1] Business Entity Concept

This accounting concept separates the business from its owner. As far as accounting is
concerned the owner and the business are two separate entities. This will help the
accountant identify the business transactions from the personal ones. All forms of
business organizations (proprietorship, partnership, company, AOP, etc) must follow
this assumption.

So for example, if the owner brings in additional capital into the business, we will
treat this as a liability on the balance sheet of the business.
2] Money Measurement Concept

This accounting concept states that only financial transactions will find a place in
accounting. So only those business activities that can be expressed in monetary terms
will be recorded in accounting. Any other transaction, no matter how significant, will
not find a place in the financial accounts.

So for example, if the company underwent a major management overhaul this would
have no effect on the accounting records. This concept is actually one of the major
drawbacks of accounting.

3] Going Concern Concept

The going concern concept assumes that a business will continue to operate
indefinitely. So it assumes that for the foreseeable future the business will not be
winding up. This leads to the assumption that the business will not have to sell its
assets any time soon and it will meet all its obligations as well.

So it justifies the financial statements as a part of a continuous series of statements.


The current statements are tentative and only reflect the financial position of that
particular period of time.

4] Accounting Period Concept

Every organization, according to its needs, chooses a specific period of time to


complete an accounting cycle. Generally, the time chosen is a year we call the
accounting year. The time period is mentioned in the financial statements.

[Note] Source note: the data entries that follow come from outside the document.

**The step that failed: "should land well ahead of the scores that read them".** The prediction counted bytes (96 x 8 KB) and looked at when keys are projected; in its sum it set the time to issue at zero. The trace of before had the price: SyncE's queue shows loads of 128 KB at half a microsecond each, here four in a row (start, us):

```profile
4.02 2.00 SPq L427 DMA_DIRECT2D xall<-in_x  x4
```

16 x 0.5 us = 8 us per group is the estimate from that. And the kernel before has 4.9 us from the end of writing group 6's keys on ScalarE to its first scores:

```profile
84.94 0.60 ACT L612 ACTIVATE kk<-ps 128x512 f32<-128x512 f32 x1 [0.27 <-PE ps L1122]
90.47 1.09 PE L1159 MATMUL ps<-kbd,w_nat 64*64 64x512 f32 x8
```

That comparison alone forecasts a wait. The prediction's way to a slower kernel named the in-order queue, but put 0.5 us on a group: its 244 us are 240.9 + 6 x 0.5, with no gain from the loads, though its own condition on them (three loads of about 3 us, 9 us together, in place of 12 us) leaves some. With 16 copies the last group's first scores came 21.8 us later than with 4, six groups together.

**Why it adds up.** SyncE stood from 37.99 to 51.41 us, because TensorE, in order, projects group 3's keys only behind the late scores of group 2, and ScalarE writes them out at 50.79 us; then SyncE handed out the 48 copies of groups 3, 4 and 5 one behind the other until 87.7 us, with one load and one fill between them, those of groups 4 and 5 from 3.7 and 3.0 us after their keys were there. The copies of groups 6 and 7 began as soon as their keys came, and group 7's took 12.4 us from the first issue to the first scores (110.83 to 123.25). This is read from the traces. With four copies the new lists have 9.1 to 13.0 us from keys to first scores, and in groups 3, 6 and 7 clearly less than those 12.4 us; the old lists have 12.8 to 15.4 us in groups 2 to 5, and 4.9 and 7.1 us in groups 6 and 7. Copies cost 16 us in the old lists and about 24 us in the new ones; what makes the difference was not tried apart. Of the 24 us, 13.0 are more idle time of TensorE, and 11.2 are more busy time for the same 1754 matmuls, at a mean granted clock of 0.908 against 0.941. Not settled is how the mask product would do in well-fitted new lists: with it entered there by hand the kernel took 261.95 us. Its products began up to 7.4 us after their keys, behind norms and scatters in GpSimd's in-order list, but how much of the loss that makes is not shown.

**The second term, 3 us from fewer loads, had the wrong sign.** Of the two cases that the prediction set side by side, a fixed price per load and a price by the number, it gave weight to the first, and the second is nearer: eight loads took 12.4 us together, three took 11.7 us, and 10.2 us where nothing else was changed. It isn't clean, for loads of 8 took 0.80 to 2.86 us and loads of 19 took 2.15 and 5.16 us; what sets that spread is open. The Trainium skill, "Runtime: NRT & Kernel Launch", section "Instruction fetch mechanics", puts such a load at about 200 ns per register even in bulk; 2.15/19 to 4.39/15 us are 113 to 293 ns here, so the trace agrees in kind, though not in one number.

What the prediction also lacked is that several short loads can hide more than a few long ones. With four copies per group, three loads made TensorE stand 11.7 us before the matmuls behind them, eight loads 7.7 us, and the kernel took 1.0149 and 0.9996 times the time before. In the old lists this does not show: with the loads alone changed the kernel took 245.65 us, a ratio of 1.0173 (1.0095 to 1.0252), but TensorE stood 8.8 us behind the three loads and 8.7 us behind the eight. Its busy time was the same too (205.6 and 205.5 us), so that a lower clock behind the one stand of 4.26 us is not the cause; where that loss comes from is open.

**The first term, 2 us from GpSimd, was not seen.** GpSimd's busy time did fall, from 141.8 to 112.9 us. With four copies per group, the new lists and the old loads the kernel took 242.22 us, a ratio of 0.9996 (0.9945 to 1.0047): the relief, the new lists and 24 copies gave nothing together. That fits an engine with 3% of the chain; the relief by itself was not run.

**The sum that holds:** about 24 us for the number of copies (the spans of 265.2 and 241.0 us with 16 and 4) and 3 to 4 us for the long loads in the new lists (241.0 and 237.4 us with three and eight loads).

So the indefinite life of an organization is divided into shorter, generally equal time
period. This facilitates a comparison of performances and allows stakeholders to get
timely information. Also in most cases, it is also a statutory require ment.

5] Cost Concept

This accounting concept states that all assets of the firm are entered into the books of
account at their purchase price (cost of acquisition + transport + installation etc). In
the subsequent years to, the price remains the same (minus depreciation charged). The
market price of the asset is not taken into consideration.

6] Dual Aspect Concept

This concept is the basic principle of accounting, it is the heart and soul. It basically is
one of the golden rules of accounting – for every credit, there must be a corresponding
debit. So every transaction we record must have a two-fold effect, i.e. it will be
recorded in two places. This is the core concept of the double-entry system of
accounting.

So let us see an example of this in action. Say the business buys an asset worth Rs
10,000/-. So now the Fixed Assets of the company will increase bt 10,000/-. But at the
same time, the bank or cash balance will reduce by 10,000/-. And so the transaction
will have a dual effect in accounting. And also the Balance Sheet will stay balanced.

7] Realisation Concept

According to the realization accounting concept, revenue is only recognized when it is


realized. Now revenue is the cash inflow for a business arising from the sale of goods
or services. And we assume this revenue as realized only when it legally arises to be
received. So in simpler terms, the profit earned will be recorded when it is actually
earned.

8] Matching Concept

This concept states that the revenue and the expenses of a transaction should be
included in the same accounting period. So to determine the income of a period all the
revenues and expenses (whether paid or not) must be included.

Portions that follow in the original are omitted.